Erol Keskin Ödülü ve Duygular
Perşembe günü sizin için bir gece düzenleniyor, duygularınızı bizimle paylaşır mısınız? sorusuna Keskin, şöyle yanıt veriyor:
“Bu konuda çok hassasım ve oldukça duygulandım. Benim isteğim dışında gelişti. Sevgili Nedim Saban, bu geceyi benim için organize etti. O gece için çok heyecanlıyım. Dokuz sezondur oynadığımız “Ahududu” oyununu sahneleyeceğiz ve o gecenin sonunda bir merasim olacak. 60. yıla özel olarak Erol Keskin Ödülünü genç kuşak için düşündük. Genç bir oyuncuya bu ödülü vermek benim için çok önemli. O gece için şimdiden çok duyguluyum ve düşündüğüm gibi güzel geçmesini umuyorum.”

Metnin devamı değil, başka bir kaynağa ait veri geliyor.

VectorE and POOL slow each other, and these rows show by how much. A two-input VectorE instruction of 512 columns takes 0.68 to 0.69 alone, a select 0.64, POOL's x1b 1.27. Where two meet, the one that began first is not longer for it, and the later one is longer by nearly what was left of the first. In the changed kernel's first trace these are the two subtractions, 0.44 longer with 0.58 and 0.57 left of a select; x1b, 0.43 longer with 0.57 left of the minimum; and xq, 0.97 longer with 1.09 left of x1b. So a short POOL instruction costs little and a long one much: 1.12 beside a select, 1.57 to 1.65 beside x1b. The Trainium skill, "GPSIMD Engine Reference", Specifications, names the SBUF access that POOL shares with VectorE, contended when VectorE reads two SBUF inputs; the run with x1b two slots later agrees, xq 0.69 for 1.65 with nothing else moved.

Kadınların Birleşmesi Gerekiyor
Bugün kadınlarımız ve çocuklarımız için korkunç bir vahşet içindeyiz. Siz bir sanatçı olarak bu ülkenin başındakilere, belki de annelere neler söylemek istersiniz? diye sorulduğunda, Keskin’in cevabı oldukça etkileyici:
“Çok acı… Her gün içimiz dağlanıyor. Ne yazık ki bunun önüne geçemiyoruz. Peki neden geçemiyoruz? Çünkü cehaletin önüne geçemiyoruz. Anneler ve kadınlarımız çok donanımlı ve hassas olmalı. Neden biz çocuklarımızı koruyamıyoruz? Vahşet birdenbire nasıl fışkırdı? Bunlar vardı da biz mi bilmiyorduk? Bu gerçekten çok acı. Tabii ki kadınlar bir araya gelerek ses çıkartmalıyız. Bütün kadınlar bir araya gelip çığlık atmalı; artık yeter! Bu konuda aklım başımdan çıktı diyebilirim.”